▸ **WHAT YOU SHOULD DO**
Below are the records; restate all of them word for word.

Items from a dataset
= = = = = = =
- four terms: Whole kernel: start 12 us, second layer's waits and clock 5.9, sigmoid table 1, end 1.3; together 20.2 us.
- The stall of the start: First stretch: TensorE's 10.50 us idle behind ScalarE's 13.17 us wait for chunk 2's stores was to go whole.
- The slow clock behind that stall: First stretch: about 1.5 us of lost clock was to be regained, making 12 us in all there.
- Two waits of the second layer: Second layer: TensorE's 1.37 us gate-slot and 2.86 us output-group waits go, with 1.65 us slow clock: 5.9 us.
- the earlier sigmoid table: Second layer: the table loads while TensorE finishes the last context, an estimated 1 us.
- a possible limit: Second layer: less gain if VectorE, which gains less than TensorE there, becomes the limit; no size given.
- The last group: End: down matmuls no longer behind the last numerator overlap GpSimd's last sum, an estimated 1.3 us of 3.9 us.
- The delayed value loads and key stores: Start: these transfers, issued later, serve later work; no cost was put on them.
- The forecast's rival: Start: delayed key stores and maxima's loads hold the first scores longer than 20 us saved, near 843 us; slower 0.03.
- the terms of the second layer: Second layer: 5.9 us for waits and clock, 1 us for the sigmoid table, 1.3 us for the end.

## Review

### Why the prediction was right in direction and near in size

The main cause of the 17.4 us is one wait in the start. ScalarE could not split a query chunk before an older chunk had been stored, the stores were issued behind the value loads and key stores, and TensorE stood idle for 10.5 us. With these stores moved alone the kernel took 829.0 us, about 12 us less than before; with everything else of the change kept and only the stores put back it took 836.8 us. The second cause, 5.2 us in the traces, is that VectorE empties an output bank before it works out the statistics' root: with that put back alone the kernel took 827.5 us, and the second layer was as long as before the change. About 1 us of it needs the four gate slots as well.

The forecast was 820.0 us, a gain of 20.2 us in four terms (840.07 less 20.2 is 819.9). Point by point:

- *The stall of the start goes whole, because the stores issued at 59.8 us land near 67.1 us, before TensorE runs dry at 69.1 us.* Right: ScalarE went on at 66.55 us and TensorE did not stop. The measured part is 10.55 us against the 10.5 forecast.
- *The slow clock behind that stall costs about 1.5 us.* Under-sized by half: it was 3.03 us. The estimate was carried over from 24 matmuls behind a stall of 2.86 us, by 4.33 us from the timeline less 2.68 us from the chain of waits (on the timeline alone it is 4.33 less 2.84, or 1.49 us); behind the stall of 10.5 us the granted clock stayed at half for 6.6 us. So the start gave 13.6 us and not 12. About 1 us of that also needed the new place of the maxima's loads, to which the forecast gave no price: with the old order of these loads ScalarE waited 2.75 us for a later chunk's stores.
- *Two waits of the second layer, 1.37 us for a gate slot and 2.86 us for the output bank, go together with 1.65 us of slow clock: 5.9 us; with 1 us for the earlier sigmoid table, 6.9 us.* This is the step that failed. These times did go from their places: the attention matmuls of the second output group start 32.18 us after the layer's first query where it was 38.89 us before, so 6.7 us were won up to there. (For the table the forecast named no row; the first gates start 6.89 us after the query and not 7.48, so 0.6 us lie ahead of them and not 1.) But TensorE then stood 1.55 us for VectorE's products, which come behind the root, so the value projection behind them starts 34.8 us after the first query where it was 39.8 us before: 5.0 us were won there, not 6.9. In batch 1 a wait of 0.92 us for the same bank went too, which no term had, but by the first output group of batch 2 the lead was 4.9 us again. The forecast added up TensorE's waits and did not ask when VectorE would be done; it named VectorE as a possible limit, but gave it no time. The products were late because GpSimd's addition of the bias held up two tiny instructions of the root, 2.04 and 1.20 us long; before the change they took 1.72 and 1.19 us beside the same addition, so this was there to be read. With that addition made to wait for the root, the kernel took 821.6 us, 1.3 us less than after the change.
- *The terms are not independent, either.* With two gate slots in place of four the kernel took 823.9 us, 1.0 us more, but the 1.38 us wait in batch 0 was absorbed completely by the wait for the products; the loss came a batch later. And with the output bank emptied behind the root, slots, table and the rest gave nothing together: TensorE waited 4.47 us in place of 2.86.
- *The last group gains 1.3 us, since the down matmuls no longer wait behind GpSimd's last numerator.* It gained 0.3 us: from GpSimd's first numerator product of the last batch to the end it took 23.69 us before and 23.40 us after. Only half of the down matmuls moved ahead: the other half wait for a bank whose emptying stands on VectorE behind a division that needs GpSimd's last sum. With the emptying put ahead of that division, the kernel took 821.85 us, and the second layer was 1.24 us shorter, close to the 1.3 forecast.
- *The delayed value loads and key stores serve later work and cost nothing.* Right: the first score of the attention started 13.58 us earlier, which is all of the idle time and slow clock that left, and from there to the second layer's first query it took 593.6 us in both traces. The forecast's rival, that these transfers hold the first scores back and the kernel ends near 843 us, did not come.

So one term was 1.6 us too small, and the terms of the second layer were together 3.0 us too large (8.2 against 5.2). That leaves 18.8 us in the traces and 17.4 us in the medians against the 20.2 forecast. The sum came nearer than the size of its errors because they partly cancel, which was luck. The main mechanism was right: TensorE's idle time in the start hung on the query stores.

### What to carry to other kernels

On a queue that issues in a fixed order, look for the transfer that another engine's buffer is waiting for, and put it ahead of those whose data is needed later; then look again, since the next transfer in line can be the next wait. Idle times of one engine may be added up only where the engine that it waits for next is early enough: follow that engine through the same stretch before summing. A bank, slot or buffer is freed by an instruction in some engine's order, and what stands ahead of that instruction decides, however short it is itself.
= = = = = = =
▸ **SOLUTION**
- four terms: Whole kernel: start 12 us, second layer's waits and clock 5.9, sigmoid table 1, end 1.3; together 20.2 us.
- The stall of the start: First stretch: TensorE's 10.50 us idle behind ScalarE's 13.17 us wait for chunk 2's stores was to go whole.
- The slow clock behind that stall: First stretch: about 1.5 us of lost clock was to be regained, making 12 us in all there.
- Two waits of the second layer: Second layer: TensorE's 1.37 us gate-slot and 2.86 us output-group waits go, with 1.65 us slow clock: 5.9 us.
- the earlier sigmoid table: Second layer: the table loads while TensorE finishes the last context, an estimated 1 us.
- a possible limit: Second layer: less gain if VectorE, which gains less than TensorE there, becomes the limit; no size given.
- The last group: End: down matmuls no longer behind the last numerator overlap GpSimd's last sum, an estimated 1.3 us of 3.9 us.
- The delayed value loads and key stores: Start: these transfers, issued later, serve later work; no cost was put on them.
- The forecast's rival: Start: delayed key stores and maxima's loads hold the first scores longer than 20 us saved, near 843 us; slower 0.03.
- the terms of the second layer: Second layer: 5.9 us for waits and clock, 1 us for the sigmoid table, 1.3 us for the end.

## Review

### Why the prediction was right in direction and near in size

The main cause of the 17.4 us is one wait in the start. ScalarE could not split a query chunk before an older chunk had been stored, the stores were issued behind the value loads and key stores, and TensorE stood idle for 10.5 us. With these stores moved alone the kernel took 829.0 us, about 12 us less than before; with everything else of the change kept and only the stores put back it took 836.8 us. The second cause, 5.2 us in the traces, is that VectorE empties an output bank before it works out the statistics' root: with that put back alone the kernel took 827.5 us, and the second layer was as long as before the change. About 1 us of it needs the four gate slots as well.

The forecast was 820.0 us, a gain of 20.2 us in four terms (840.07 less 20.2 is 819.9). Point by point:

- *The stall of the start goes whole, because the stores issued at 59.8 us land near 67.1 us, before TensorE runs dry at 69.1 us.* Right: ScalarE went on at 66.55 us and TensorE did not stop. The measured part is 10.55 us against the 10.5 forecast.
- *The slow clock behind that stall costs about 1.5 us.* Under-sized by half: it was 3.03 us. The estimate was carried over from 24 matmuls behind a stall of 2.86 us, by 4.33 us from the timeline less 2.68 us from the chain of waits (on the timeline alone it is 4.33 less 2.84, or 1.49 us); behind the stall of 10.5 us the granted clock stayed at half for 6.6 us. So the start gave 13.6 us and not 12. About 1 us of that also needed the new place of the maxima's loads, to which the forecast gave no price: with the old order of these loads ScalarE waited 2.75 us for a later chunk's stores.
- *Two waits of the second layer, 1.37 us for a gate slot and 2.86 us for the output bank, go together with 1.65 us of slow clock: 5.9 us; with 1 us for the earlier sigmoid table, 6.9 us.* This is the step that failed. These times did go from their places: the attention matmuls of the second output group start 32.18 us after the layer's first query where it was 38.89 us before, so 6.7 us were won up to there. (For the table the forecast named no row; the first gates start 6.89 us after the query and not 7.48, so 0.6 us lie ahead of them and not 1.) But TensorE then stood 1.55 us for VectorE's products, which come behind the root, so the value projection behind them starts 34.8 us after the first query where it was 39.8 us before: 5.0 us were won there, not 6.9. In batch 1 a wait of 0.92 us for the same bank went too, which no term had, but by the first output group of batch 2 the lead was 4.9 us again. The forecast added up TensorE's waits and did not ask when VectorE would be done; it named VectorE as a possible limit, but gave it no time. The products were late because GpSimd's addition of the bias held up two tiny instructions of the root, 2.04 and 1.20 us long; before the change they took 1.72 and 1.19 us beside the same addition, so this was there to be read. With that addition made to wait for the root, the kernel took 821.6 us, 1.3 us less than after the change.
- *The terms are not independent, either.* With two gate slots in place of four the kernel took 823.9 us, 1.0 us more, but the 1.38 us wait in batch 0 was absorbed completely by the wait for the products; the loss came a batch later. And with the output bank emptied behind the root, slots, table and the rest gave nothing together: TensorE waited 4.47 us in place of 2.86.
- *The last group gains 1.3 us, since the down matmuls no longer wait behind GpSimd's last numerator.* It gained 0.3 us: from GpSimd's first numerator product of the last batch to the end it took 23.69 us before and 23.40 us after. Only half of the down matmuls moved ahead: the other half wait for a bank whose emptying stands on VectorE behind a division that needs GpSimd's last sum. With the emptying put ahead of that division, the kernel took 821.85 us, and the second layer was 1.24 us shorter, close to the 1.3 forecast.
- *The delayed value loads and key stores serve later work and cost nothing.* Right: the first score of the attention started 13.58 us earlier, which is all of the idle time and slow clock that left, and from there to the second layer's first query it took 593.6 us in both traces. The forecast's rival, that these transfers hold the first scores back and the kernel ends near 843 us, did not come.

So one term was 1.6 us too small, and the terms of the second layer were together 3.0 us too large (8.2 against 5.2). That leaves 18.8 us in the traces and 17.4 us in the medians against the 20.2 forecast. The sum came nearer than the size of its errors because they partly cancel, which was luck. The main mechanism was right: TensorE's idle time in the start hung on the query stores.

### What to carry to other kernels

On a queue that issues in a fixed order, look for the transfer that another engine's buffer is waiting for, and put it ahead of those whose data is needed later; then look again, since the next transfer in line can be the next wait. Idle times of one engine may be added up only where the engine that it waits for next is early enough: follow that engine through the same stretch before summing. A bank, slot or buffer is freed by an instruction in some engine's order, and what stands ahead of that instruction decides, however short it is itself.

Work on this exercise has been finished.